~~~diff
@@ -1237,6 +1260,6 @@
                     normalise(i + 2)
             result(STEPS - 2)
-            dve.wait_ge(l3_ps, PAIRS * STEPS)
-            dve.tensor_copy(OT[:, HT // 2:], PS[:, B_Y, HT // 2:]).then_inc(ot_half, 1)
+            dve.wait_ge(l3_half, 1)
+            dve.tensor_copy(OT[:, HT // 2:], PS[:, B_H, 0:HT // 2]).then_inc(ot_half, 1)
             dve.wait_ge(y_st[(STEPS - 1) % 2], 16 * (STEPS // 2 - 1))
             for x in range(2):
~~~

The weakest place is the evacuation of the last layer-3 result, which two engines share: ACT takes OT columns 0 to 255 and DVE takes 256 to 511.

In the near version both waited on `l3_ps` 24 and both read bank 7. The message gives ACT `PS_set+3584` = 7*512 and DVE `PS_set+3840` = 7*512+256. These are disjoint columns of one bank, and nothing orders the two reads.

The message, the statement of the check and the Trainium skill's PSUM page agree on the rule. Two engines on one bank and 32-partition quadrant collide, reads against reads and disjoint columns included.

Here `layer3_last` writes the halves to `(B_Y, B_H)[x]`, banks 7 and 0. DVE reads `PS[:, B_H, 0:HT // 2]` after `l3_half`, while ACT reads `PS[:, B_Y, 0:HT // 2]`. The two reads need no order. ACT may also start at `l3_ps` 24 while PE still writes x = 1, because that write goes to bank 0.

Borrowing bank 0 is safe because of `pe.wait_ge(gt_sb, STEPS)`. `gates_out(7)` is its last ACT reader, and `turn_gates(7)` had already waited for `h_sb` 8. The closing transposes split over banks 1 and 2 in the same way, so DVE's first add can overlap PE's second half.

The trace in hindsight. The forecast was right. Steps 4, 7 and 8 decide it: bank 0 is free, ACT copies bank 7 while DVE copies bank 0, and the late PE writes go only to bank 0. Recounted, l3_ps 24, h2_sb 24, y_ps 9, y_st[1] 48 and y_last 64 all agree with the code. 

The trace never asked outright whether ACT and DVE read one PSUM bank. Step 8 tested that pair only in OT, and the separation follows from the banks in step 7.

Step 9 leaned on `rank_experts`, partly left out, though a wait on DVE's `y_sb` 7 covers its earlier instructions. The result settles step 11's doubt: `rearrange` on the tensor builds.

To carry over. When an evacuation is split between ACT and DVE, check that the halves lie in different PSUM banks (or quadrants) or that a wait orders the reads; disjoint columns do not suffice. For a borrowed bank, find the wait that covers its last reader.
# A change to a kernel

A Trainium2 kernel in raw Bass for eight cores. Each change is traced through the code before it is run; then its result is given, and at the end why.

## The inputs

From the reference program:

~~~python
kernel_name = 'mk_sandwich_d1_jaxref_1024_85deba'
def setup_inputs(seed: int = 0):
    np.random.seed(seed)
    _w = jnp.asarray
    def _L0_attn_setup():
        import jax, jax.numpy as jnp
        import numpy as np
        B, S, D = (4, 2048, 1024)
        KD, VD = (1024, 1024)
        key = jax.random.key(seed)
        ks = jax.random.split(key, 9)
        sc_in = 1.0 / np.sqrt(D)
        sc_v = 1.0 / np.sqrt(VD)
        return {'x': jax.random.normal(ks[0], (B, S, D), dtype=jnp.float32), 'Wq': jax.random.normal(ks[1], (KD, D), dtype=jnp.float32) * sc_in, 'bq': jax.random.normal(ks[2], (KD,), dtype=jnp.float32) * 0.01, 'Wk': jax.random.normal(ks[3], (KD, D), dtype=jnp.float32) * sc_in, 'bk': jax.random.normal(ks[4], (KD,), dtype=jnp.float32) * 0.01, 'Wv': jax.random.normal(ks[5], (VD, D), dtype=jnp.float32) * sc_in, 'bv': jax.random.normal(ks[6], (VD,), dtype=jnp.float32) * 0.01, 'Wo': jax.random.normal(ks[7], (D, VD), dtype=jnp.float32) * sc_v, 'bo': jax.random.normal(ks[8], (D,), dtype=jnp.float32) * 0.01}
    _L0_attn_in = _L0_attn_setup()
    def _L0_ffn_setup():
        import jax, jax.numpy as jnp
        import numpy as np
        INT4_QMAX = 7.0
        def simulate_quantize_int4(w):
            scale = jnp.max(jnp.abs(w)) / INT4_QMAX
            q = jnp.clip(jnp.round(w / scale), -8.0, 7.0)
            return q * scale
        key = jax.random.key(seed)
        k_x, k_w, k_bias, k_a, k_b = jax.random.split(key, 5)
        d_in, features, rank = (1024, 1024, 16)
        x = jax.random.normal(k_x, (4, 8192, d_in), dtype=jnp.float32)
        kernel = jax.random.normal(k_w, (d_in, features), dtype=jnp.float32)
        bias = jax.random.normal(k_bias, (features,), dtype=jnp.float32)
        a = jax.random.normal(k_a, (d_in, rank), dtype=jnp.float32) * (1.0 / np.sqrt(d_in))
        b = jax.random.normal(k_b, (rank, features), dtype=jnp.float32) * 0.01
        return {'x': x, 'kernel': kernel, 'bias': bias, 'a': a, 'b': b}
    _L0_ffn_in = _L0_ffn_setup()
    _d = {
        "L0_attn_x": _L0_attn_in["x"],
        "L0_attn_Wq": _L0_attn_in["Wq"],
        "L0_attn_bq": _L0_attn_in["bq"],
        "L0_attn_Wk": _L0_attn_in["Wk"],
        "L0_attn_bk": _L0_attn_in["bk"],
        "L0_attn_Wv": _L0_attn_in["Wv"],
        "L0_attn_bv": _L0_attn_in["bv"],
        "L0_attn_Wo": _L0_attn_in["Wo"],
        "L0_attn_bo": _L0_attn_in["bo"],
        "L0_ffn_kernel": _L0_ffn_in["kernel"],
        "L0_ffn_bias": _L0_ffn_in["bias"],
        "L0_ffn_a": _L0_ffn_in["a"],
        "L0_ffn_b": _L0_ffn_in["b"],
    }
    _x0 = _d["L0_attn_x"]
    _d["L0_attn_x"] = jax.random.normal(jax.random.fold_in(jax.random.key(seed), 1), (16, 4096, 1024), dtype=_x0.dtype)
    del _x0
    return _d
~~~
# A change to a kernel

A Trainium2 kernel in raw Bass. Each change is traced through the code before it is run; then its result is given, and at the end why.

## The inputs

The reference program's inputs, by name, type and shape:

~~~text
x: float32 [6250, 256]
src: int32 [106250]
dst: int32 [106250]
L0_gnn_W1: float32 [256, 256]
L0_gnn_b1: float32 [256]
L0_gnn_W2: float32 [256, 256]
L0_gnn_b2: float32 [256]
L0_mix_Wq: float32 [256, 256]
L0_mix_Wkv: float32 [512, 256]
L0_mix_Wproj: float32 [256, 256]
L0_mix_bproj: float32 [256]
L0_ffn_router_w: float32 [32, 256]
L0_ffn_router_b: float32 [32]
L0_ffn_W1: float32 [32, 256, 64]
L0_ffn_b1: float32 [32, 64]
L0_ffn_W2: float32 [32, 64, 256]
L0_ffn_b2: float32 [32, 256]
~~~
- - - - -
» PROBLEM STATEMENT:
Track down all lines above with the string "only" and copy them.

» OUTPUT FOR THIS TASK:
The trace in hindsight. The forecast was right. Steps 4, 7 and 8 decide it: bank 0 is free, ACT copies bank 7 while DVE copies bank 0, and the late PE writes go only to bank 0. Recounted, l3_ps 24, h2_sb 24, y_ps 9, y_st[1] 48 and y_last 64 all agree with the code. 
The trace never asked outright whether ACT and DVE read one PSUM bank. Step 8 tested that pair only in OT, and the separation follows from the banks in step 7.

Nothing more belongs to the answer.